CIE employs continuous control signals that are expressed as interpolated embeddings within a defined spectrum, diverging from conventional discrete tokens or templated prompts. The method fine-tunes LLMs with two control embeddings representing the lower and upper bounds of a given attribute spectrum (e.g., response length). During text generation, a control embedding is interpolated based on user-specified values within this spectrum, allowing nuanced adjustments to the properties of the output. This interpolation transforms the desired attribute control into a vector space representation that can effectively guide the model’s generative process.

Experimental Findings

The authors present empirical results on several datasets, including VerbosityCTRL and Alpaca-LI, demonstrating CIE’s superior capability for response-length control compared to discrete signal approaches like the Ruler method. Improvements are quantified using metrics such as Conditioning Precision Ratio (CPR) and its variants, CPR@k, which considers tolerances around desired output lengths. Across different models, including LLaMA and gemma variants, CIE consistently outperforms prompt-based baselines and discrete token approaches, achieving more precise adherence to user-specified attributes without degrading the quality of the LLM's outputs.

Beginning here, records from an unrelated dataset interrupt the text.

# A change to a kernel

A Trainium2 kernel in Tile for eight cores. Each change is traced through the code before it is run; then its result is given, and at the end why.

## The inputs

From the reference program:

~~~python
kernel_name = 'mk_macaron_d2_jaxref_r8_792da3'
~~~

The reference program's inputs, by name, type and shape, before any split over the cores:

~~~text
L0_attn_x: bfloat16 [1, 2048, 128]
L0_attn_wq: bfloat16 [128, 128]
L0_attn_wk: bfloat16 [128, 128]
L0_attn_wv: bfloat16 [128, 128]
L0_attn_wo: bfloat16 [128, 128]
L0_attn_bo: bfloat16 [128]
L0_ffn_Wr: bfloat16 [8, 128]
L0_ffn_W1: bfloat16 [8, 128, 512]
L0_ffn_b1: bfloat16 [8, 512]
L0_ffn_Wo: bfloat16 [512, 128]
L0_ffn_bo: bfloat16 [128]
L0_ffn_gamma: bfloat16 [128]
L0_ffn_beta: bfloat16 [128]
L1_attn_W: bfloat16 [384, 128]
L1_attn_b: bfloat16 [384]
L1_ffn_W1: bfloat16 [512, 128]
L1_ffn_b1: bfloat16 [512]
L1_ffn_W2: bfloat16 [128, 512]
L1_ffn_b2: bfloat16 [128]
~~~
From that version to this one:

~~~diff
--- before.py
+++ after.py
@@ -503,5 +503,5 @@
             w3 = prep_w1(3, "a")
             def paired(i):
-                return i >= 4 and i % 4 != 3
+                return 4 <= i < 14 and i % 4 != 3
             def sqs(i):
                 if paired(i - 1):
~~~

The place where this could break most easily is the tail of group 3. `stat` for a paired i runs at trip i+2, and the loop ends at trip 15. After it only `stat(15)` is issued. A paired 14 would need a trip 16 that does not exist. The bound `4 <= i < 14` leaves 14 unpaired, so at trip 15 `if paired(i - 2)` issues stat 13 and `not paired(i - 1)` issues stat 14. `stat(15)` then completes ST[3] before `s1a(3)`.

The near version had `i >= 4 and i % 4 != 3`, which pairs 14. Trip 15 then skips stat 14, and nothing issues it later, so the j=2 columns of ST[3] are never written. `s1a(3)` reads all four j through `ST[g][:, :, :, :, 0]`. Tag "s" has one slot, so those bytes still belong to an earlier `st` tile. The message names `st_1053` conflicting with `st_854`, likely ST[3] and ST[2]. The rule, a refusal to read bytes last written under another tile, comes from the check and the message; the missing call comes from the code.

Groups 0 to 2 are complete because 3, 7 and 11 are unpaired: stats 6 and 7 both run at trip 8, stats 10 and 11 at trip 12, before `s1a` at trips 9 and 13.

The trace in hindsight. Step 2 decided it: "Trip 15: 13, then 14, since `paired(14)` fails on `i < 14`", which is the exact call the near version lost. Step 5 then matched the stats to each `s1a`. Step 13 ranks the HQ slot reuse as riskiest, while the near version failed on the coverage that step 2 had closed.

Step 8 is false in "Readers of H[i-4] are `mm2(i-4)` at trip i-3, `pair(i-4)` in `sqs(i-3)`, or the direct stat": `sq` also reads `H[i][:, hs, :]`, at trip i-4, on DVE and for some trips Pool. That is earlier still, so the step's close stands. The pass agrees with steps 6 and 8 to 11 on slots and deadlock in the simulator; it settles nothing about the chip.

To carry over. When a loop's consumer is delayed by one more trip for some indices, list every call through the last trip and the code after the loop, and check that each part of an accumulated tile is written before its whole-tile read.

Key Insights and Implications

  • Numerical Results:
    • CIE shows significant improvements in CPR and CPR@k metrics, with some model configurations experiencing enhancements of over 20 percentage points in adhering to specified attributes.
    • The approach exhibits robustness across both in-distribution and out-of-distribution data, indicating its generalizability and potential for implementation in varied contexts.
  • Practical and Theoretical Implications:
    • Practical: The technique enables users to specify and attain desired output characteristics reliably, fostering applications where precise control over text attributes is critical, such as personalized communication tools and interactive systems.
    • Theoretical: The embedding-based continuous control signals challenge existing paradigms in model conditioning, suggesting possible extensions to other continuous attributes and composite control scenarios involving multiple simultaneous adjustments.

Future Directions

The promising results of CIE indicate unexplored potential for managing other continuous and ordinal text attributes, such as sentiment intensity, linguistic complexity, or even abstract qualities like humor. Further research could investigate the compositionality of control vectors—how they interact when multiple attributes are simultaneously conditioned—and refine the method for broader applications in AI systems requiring adaptive language generation functionalities.

In conclusion, this paper contributes a compelling advancement in implementing continuous control signals within LLMs, shedding light on new possibilities for refining and directing AI-generated outputs according to user-specific demands.